Posts Tagged ‘Theism’

Like I said in my last post, I’m extremely hesitant to just come out and say that I flat-out don’t believe in God in the typical atheist sense.  This isn’t hedging my bet; I absolutely don’t believe in hell, I’m skeptical about an afterlife anyway (and even if there is one, I doubt very strongly that the particulars can be known), and a quick scan of the state of the world tells me that it doesn’t look like people who believe in God are getting all the breaks.  Part of it is an agnostic approach to epistemology: I don’t see how humans can know anything for sure at all.  All our sensory input is filtered through the double-filter of sensation and perception, and there’s no particular reason to trust that either one of those filters feeds us objective data.  We can’t really be sure that we’re not in The Matrix, so we certainly can’t be sure of something as attenuated from our direct empirical experience as the existence or nonexistence of God.

As far as we know, there is a God who is simply cleverly making the universe look to us like there is no God (I call this “Fossil-Hiding God”).  How would we know?  If an omnipotent or even mostly-potent supernatural being with more or less total control over the universe wanted to cover his tracks completely, I imagine he could do it pretty well.  Either way, like I said in my last post, I’m not actually convinced by the logical arguments of atheists for the nonexistence of God.  Despite all out efforts to reason him out of existence, I think it possible that he nevertheless exists–C. S. Lewis’s fantastic novel, Till We Have Faces, had a proufound the way I thought about the existence of deity and made me extremely reluctant to flat-out deny that the divine exists, even if it is totally unlike the traditional Judeo-Christian conetption of Yahweh.

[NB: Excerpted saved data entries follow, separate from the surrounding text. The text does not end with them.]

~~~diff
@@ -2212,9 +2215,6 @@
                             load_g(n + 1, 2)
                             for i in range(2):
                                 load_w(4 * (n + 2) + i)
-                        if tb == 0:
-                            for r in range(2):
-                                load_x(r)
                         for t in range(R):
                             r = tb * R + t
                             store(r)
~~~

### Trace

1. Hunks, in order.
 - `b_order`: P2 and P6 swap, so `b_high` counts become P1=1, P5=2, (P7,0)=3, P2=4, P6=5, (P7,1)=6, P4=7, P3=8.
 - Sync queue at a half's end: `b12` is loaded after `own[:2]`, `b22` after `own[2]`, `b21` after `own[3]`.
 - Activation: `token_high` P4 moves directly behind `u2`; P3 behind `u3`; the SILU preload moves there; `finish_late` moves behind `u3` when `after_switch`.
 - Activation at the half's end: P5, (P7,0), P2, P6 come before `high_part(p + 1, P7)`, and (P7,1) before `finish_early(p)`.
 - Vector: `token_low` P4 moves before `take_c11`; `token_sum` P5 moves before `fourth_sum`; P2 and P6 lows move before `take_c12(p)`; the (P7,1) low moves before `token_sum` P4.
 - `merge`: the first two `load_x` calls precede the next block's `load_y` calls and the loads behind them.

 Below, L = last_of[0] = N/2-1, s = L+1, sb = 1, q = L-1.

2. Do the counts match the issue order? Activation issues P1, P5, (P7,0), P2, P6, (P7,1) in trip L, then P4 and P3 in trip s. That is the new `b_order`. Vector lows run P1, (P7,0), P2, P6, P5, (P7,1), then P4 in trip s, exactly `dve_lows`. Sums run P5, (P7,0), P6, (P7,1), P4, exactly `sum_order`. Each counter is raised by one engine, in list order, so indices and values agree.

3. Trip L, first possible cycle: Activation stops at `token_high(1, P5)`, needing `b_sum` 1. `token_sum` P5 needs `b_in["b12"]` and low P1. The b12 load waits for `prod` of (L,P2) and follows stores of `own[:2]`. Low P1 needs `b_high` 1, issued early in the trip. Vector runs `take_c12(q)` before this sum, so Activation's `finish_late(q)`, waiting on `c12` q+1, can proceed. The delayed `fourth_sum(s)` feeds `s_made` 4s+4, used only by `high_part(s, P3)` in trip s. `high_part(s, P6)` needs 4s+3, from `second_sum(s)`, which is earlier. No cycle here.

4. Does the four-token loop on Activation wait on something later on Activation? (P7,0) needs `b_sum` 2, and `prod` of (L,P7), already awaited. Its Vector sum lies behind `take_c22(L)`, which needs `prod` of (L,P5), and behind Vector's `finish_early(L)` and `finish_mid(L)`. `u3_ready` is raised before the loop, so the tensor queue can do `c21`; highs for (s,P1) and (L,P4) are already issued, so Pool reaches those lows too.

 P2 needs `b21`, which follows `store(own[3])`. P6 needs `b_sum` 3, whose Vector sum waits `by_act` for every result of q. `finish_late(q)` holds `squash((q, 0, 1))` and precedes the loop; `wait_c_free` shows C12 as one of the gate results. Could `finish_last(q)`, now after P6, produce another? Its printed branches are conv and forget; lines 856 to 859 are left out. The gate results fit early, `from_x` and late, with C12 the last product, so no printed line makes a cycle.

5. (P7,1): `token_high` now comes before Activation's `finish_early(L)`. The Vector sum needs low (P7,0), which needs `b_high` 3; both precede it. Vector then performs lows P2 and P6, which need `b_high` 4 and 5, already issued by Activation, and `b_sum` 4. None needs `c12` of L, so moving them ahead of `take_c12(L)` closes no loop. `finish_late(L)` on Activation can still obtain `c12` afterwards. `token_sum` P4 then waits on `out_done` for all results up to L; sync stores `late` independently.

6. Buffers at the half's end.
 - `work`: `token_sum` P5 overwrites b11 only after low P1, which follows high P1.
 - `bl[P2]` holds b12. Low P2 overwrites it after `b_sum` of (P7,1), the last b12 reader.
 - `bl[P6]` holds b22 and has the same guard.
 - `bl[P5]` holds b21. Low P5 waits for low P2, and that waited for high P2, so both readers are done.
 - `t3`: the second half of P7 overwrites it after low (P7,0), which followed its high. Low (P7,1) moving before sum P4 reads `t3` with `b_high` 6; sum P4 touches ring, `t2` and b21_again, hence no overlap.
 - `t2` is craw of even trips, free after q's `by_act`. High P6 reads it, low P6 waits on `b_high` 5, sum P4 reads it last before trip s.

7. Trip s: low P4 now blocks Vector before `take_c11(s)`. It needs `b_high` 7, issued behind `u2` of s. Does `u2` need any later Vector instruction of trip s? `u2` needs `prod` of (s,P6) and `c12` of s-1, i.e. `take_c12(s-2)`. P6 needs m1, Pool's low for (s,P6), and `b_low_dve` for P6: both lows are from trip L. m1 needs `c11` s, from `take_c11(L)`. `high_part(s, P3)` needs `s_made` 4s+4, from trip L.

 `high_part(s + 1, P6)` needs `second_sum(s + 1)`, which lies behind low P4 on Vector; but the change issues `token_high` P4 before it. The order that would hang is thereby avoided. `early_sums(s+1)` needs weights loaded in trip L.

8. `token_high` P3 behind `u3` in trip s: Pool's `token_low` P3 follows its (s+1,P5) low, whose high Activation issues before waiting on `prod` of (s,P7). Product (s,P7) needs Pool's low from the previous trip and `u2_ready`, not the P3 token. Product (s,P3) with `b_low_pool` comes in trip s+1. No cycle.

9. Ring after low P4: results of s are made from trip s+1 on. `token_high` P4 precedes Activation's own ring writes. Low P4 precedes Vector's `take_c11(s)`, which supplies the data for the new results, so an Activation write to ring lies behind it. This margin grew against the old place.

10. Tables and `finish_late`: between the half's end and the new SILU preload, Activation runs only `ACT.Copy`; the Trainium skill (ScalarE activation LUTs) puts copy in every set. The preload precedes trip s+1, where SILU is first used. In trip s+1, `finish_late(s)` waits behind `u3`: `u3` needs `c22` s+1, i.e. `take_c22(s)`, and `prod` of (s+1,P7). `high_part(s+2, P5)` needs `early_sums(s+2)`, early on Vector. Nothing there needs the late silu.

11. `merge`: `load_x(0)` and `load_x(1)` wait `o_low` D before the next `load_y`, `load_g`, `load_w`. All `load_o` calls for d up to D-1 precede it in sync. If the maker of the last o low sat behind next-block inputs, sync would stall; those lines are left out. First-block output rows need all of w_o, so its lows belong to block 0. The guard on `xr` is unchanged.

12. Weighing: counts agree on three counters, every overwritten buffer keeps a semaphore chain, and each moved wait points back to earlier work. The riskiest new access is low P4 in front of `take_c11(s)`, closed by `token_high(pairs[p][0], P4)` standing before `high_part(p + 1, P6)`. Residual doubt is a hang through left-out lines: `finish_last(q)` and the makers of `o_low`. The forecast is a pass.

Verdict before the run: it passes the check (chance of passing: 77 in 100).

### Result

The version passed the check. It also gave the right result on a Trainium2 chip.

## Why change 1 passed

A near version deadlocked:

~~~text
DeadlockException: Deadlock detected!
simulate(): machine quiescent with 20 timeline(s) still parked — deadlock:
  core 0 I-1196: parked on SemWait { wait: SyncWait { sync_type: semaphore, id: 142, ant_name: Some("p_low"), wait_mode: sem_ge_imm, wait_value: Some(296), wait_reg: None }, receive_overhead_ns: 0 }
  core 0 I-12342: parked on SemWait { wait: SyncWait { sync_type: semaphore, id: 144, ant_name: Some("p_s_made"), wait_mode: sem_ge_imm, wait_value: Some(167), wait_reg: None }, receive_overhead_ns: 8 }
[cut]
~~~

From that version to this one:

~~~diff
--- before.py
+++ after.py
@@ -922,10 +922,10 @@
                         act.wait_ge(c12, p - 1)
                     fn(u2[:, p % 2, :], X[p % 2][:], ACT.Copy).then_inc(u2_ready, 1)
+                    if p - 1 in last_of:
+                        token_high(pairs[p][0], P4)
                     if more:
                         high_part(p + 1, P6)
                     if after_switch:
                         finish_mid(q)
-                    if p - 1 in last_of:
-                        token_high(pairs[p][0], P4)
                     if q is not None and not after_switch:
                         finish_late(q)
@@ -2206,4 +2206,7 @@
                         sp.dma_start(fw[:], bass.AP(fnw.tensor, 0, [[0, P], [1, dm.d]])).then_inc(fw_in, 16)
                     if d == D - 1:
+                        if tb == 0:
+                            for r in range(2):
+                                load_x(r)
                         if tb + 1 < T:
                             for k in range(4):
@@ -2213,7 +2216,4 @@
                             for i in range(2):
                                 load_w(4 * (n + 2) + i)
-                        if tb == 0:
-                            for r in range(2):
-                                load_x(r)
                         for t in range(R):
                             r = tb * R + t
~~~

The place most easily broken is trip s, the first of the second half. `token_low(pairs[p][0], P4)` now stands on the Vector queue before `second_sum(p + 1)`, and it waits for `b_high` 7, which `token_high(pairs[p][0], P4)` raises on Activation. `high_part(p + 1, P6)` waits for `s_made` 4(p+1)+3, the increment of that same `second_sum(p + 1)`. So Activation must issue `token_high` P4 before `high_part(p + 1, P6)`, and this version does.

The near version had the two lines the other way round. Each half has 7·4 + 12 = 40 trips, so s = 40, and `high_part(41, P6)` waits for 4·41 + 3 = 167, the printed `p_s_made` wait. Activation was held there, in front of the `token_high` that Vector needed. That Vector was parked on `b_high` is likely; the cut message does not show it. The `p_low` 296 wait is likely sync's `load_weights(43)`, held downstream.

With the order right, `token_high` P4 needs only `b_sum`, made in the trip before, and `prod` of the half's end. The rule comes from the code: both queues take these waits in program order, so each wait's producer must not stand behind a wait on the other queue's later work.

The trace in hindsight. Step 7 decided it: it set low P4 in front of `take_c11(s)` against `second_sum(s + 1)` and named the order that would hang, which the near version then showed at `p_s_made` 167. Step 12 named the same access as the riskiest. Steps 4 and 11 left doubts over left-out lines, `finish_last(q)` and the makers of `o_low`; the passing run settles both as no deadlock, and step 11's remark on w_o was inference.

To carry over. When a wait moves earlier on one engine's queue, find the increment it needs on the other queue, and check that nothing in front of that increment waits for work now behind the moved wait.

So in terms of the existence versus nonexistence of God, I’m really more of an agnostic with a theoretically rebuttable presumption God’s nonexistence, at least inasmuch as we’re talking about God as a distinct transcendant supernatural personal entity, with or without a flowing white beard.

That’s not the end of the story, though.  the word “God” can be stretched to fit an amazing diversity of theistic and quasi-theistic concepts, many of which aren’t anything at all like the traditional Judeo-Christian conception of the supreme being, and it turns out that I actually do believe in something that if pressed, I could call God (although I would be reluctant to do so because the label “God” would confuse most people by implying that there’s a beard in there somewhere).  I think it’s worth explaining what I mean by all of this, especially since I’m actually trying to get to a point eventually, but I’m not going to make this post more confusing than it already is.  So hold your horses a bit and wait for the next post.

Read Full Post »

The simple answer is that I just don’t.  While I don’t have a conceptual problem with God’s theoretical existence–I’m not actually convinced by the formal logical arguments of atheists because I’m not actually usually convinced by formal logic at all–I simply have a hard time believeing that a being matching the description of most theists exists.

I will grant that it doesn’t look to me like God is necessary.  We don’t need God to explain the phenomena of the natural world.  no, scientists haven’t figured everything out yet, but they have figured out a surprising amount and there’s no particular reason to assume that there’s any area where they won’t be able to make any headway at all.  At least, to our knowledge there’s not a big off-limits gap in scientific understanding that seems to be marked off by God as his and his alone.  So there’s no need for a “God of the gaps.”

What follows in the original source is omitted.